The most common mistake is letting low-level assertion failures surface directly. When expect_equal(nrow(df), 2) fails with "actual 0, expected 2", that tells you nothing about which scenario failed or what the data looked like.

The label argument sets the name testthat uses for the object (first argument) in the failure message. Keep it short and descriptive — testthat appends the actual and expected values itself:

then_there_are_entries <- function(context, n) {
  testthat::expect_equal(
    context$storage$size(), n,
    label = "number of entries in storage"
  )
  context
}

A failure now reads: "Expected number of entries in storage to equal n" — immediately clear without any manual formatting.

For UI assertions, label the element being checked:

expect_visible = function(output_id) {
  val <- self$get_value(output = output_id)
  testthat::expect_true(
    !is.null(val) && nchar(val) > 0,
    label = sprintf("output '%s'", output_id)
  )
  invisible(self)
}

A failure reads: "Expected output 'confirmation_message' to be TRUE" — which immediately tells you which element to look at.

What Doesn’t Belong in Then Steps

Don’t push implementation tests up to Then steps.

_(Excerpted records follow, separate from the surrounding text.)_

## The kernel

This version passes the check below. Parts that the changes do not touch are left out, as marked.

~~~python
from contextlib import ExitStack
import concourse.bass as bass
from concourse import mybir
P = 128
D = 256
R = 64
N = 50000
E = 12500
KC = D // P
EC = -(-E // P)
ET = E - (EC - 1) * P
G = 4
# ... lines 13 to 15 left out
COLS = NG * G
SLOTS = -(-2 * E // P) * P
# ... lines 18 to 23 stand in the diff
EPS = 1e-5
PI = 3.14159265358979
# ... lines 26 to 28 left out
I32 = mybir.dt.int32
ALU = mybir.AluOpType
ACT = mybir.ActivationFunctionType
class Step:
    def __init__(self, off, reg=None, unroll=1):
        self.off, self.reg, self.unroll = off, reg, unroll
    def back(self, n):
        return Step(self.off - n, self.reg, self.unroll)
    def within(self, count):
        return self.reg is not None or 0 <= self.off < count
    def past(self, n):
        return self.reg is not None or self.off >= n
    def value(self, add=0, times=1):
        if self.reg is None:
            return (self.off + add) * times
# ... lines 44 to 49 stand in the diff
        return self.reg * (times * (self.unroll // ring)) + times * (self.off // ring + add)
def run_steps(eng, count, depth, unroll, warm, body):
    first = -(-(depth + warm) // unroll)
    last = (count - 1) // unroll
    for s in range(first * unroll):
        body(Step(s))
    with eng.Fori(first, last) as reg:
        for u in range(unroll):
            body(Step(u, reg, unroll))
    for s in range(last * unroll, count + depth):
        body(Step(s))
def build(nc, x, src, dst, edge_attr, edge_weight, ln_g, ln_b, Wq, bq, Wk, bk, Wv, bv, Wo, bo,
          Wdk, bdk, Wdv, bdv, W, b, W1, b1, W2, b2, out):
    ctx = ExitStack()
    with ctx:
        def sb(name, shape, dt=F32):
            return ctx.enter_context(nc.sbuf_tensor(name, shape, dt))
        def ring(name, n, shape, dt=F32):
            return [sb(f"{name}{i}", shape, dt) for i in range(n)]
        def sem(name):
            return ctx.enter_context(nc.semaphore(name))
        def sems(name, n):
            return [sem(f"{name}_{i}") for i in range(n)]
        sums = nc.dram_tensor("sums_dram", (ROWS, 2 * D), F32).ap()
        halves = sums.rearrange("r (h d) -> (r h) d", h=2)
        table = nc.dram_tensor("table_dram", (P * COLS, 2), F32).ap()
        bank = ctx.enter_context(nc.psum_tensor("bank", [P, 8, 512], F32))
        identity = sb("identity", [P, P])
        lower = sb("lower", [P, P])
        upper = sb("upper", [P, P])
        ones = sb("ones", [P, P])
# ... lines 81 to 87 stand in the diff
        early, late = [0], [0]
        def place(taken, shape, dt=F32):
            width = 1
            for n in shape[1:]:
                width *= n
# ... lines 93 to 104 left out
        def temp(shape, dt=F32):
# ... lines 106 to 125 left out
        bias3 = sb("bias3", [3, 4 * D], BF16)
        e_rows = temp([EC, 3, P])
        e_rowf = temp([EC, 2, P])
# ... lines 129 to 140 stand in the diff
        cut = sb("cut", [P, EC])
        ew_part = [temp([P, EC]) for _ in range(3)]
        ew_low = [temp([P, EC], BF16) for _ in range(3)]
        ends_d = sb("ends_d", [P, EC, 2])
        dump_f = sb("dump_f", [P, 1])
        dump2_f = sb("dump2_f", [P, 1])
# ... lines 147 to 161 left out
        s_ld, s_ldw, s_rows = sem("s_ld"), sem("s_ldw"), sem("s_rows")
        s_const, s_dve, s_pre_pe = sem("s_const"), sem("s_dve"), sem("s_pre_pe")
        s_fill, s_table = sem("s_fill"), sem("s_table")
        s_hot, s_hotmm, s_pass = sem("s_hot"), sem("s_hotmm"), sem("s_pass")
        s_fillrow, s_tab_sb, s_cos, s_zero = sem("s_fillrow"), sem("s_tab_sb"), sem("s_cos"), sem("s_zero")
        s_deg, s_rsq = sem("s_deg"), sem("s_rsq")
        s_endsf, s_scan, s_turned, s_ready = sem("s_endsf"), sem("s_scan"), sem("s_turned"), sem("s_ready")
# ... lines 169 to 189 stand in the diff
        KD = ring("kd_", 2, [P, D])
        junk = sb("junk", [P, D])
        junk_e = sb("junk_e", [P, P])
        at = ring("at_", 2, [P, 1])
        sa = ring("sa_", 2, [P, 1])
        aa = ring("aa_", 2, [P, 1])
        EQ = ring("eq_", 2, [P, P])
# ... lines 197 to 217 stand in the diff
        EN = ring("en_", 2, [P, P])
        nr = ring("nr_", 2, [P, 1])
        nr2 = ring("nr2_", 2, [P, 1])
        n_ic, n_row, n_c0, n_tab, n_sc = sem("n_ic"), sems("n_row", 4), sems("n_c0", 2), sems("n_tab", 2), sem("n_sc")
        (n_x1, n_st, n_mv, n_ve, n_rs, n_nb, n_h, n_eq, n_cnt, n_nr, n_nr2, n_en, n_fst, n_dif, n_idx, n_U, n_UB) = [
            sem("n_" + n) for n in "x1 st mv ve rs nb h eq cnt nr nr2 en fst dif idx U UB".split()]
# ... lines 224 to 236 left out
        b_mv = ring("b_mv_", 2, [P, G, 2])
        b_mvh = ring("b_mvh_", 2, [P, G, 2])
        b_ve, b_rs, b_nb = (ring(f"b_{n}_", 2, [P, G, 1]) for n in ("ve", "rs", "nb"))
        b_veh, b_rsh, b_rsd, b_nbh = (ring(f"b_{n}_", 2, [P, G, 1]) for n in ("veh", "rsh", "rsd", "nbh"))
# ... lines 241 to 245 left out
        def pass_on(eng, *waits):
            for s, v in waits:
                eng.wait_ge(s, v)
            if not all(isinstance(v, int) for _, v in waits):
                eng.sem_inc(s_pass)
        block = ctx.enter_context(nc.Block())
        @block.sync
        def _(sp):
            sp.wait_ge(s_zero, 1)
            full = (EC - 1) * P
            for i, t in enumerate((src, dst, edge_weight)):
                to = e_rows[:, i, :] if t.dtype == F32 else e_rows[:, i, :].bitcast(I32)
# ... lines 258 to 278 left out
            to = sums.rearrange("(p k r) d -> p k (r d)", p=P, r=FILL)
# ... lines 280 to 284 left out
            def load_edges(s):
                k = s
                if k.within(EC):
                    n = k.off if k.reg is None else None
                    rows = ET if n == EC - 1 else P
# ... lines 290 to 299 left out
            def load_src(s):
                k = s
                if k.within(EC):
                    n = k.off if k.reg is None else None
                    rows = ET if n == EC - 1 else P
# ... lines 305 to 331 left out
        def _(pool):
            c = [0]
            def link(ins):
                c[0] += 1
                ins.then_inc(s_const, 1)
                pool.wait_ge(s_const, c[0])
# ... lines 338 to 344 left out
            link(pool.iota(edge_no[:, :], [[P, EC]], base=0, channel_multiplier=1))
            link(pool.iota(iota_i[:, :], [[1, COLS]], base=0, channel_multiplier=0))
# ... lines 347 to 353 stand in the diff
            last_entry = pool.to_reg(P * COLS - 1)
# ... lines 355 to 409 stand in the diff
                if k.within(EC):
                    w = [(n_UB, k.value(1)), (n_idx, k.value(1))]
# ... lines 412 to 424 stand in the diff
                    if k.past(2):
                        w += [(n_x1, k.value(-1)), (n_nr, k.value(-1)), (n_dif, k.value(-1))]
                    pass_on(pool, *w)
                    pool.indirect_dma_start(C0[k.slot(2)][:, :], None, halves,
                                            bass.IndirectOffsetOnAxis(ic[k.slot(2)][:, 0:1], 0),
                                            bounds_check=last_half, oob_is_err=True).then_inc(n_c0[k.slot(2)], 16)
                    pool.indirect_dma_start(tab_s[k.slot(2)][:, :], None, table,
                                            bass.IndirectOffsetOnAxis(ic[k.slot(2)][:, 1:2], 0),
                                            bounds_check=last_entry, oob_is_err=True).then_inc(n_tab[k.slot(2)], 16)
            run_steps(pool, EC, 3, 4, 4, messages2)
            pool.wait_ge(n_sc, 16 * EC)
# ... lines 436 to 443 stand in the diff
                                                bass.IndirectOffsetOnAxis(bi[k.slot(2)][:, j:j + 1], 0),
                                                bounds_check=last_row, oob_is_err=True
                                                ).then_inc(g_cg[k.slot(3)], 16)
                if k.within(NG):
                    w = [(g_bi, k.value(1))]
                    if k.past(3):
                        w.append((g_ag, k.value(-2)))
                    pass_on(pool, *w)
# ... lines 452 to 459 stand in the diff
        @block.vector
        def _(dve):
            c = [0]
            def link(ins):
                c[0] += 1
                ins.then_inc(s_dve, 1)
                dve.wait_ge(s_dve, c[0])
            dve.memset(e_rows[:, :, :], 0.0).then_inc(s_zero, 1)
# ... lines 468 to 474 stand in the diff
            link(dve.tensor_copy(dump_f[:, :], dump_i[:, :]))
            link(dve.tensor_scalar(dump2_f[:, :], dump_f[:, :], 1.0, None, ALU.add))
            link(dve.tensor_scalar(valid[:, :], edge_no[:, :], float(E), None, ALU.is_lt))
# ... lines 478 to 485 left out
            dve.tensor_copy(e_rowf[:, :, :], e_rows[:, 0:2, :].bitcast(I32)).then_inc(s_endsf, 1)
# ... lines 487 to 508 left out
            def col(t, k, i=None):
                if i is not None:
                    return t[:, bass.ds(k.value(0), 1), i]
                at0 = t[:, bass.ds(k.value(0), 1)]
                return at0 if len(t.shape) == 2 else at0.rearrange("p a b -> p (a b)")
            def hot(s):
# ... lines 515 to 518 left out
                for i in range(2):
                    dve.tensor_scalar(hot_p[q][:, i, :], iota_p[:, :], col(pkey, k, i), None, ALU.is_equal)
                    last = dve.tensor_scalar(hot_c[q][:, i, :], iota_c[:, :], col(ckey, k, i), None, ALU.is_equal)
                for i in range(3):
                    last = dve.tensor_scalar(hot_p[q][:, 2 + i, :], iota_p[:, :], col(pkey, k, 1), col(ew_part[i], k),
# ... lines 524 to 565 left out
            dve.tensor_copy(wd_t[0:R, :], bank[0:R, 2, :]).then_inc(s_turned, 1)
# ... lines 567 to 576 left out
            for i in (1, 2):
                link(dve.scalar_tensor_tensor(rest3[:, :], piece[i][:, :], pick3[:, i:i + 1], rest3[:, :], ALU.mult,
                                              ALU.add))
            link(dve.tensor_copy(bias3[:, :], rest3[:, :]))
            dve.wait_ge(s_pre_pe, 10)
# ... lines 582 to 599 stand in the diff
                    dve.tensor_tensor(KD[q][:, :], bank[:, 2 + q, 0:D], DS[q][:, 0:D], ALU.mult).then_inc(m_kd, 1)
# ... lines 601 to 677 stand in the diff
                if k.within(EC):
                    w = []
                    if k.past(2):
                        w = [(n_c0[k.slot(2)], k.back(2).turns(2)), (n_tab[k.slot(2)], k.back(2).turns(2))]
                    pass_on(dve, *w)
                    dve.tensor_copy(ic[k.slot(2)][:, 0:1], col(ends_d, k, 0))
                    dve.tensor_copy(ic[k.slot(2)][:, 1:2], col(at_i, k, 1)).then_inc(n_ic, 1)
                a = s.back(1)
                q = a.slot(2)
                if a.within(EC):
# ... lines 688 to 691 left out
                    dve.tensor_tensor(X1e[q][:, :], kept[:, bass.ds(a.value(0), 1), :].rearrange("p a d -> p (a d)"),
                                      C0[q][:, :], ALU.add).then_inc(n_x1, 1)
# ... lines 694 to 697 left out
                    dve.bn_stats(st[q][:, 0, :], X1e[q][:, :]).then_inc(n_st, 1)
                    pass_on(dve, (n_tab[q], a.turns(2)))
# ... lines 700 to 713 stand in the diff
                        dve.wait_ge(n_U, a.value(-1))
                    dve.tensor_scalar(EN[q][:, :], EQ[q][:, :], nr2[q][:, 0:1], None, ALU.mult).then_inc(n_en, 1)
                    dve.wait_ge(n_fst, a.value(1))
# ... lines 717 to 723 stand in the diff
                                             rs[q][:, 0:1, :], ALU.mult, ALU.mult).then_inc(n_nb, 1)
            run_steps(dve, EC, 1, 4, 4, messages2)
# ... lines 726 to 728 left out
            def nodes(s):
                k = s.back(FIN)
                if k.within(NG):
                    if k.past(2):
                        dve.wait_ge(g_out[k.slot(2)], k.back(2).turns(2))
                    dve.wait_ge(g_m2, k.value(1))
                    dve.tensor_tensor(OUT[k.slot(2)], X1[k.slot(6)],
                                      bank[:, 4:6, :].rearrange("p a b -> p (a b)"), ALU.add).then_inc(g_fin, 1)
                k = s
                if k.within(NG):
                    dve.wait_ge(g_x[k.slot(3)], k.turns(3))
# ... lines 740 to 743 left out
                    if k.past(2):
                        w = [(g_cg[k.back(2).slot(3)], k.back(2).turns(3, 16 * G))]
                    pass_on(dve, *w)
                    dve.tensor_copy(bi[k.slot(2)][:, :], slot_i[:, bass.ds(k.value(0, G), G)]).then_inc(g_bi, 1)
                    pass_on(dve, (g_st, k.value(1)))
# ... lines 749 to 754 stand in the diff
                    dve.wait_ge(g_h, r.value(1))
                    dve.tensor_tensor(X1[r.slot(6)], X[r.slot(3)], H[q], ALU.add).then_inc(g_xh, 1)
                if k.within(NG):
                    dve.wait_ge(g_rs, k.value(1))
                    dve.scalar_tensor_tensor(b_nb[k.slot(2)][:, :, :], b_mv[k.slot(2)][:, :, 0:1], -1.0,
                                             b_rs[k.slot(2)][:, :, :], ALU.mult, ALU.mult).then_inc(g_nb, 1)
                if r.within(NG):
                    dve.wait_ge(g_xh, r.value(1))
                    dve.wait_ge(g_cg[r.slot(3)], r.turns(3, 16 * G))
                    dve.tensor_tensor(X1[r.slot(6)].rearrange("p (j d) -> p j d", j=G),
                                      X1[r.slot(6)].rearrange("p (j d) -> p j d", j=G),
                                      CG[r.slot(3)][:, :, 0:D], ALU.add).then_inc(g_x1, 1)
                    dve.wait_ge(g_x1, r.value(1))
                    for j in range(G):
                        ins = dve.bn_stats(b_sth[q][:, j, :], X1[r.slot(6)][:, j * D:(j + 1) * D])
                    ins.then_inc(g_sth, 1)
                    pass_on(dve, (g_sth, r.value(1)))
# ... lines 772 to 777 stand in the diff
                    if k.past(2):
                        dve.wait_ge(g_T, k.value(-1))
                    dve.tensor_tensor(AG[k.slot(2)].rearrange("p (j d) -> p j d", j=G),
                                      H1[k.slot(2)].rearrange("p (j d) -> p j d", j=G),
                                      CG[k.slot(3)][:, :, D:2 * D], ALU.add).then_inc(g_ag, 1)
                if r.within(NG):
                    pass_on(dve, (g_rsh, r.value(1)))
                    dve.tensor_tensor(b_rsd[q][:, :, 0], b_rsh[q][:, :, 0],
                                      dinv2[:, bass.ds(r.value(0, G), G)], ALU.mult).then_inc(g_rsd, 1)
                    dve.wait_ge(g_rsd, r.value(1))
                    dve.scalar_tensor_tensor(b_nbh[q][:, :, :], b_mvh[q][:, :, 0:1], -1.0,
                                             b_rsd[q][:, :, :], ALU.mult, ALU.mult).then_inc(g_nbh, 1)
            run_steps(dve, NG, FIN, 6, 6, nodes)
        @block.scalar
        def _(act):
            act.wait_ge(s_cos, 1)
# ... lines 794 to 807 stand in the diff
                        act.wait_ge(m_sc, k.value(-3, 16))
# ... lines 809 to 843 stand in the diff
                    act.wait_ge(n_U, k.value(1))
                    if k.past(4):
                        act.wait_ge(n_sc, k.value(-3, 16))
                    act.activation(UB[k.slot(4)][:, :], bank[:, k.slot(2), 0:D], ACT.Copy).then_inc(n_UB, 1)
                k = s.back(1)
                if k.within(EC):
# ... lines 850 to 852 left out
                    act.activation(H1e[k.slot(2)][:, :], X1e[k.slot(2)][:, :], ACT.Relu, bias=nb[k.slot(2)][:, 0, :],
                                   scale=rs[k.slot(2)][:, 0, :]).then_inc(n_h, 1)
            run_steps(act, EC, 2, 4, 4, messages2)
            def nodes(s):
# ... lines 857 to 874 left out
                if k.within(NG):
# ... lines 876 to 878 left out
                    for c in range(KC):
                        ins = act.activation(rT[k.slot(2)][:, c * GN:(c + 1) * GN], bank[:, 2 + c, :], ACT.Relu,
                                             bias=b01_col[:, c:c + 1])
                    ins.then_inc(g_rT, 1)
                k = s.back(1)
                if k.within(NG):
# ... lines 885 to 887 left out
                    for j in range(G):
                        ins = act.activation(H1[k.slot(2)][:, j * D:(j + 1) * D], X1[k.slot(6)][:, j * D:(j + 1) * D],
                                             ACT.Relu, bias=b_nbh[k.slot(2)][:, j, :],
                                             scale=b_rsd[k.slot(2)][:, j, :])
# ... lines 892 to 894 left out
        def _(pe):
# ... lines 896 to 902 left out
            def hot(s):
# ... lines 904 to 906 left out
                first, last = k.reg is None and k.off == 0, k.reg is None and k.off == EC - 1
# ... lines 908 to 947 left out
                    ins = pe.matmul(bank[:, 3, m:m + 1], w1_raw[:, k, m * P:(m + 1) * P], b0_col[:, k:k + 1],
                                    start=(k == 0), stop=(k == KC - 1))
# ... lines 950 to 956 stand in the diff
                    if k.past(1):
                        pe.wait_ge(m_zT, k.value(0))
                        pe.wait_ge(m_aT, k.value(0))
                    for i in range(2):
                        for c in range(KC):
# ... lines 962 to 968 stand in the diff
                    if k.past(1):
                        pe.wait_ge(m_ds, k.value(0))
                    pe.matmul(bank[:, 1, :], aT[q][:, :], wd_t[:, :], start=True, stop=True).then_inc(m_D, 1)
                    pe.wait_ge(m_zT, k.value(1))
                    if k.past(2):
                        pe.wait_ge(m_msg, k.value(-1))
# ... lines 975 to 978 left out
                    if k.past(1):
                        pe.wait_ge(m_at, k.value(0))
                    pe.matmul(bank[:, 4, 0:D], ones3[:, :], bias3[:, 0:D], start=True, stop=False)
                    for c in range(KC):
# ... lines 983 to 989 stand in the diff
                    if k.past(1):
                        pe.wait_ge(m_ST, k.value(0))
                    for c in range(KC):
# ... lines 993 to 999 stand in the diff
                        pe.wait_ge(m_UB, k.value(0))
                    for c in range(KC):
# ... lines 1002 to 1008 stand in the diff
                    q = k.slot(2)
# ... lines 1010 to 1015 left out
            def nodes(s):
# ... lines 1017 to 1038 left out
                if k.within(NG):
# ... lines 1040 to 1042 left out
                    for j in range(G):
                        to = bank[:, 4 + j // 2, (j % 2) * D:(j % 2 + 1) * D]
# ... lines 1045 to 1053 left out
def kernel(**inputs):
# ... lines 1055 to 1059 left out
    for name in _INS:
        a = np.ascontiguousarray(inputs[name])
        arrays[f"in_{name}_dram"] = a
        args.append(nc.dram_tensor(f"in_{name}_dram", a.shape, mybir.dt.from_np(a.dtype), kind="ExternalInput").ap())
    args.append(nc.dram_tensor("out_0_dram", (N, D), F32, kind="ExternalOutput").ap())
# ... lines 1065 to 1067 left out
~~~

If you’re asserting the exact text of an error message, the CSS class applied to an invalid input, or the exact SQL that was executed — those are implementation details. They don’t belong here.

Acceptance-level Then steps answer: did the right thing happen from the user’s perspective?

The Complete Picture

Putting it all together, a well-formed specification has a clear structure at every level:

describe("data submission", {
  it("should submit entry and send notification", {
    given_no_content() |>
      given_an_authenticated_user(email = "user@example.com") |>
      given_email_service_is_available() |>
      when_i_submit_entry_with_all_required_fields() |>
      then_entry_is_submitted() |>
      then_notification_was_sent_to_the_authenticated_user()
  })

  it("should handle email service failure gracefully", {
    given_no_content() |>
      given_an_authenticated_user() |>
      given_email_service_is_unavailable() |>
      when_i_submit_entry_with_all_required_fields() |>
      then_entry_is_submitted() |>
      then_i_am_informed_email_was_not_sent()
  })

  it("should require all required fields", {
    given_no_content() |>
      given_an_authenticated_user() |>
      when_i_submit_entry_with_missing_required_fields() |>
      then_i_am_prompted_to_provide_required_fields()
  })
})

Each specification reads like a sentence. None of them mention shinytest2, input IDs, or database queries. The implementation lives behind the DSL, where it can change without touching the specifications.

Wrapping up

Then steps are where a specification earns its credibility.

A specification that only tests easy outcomes produces false confidence. One that asserts user-visible state, system state, and side effects actually catches real problems. Assert outcomes, not implementations. Group assertions by observable behavior and split them only where they can genuinely diverge. Write failure messages that save time. Push implementation details down to unit and module tests.

With Given, When, and Then steps in place, the specifications read like requirements and run on every build. That’s worth more than any testing framework on its own.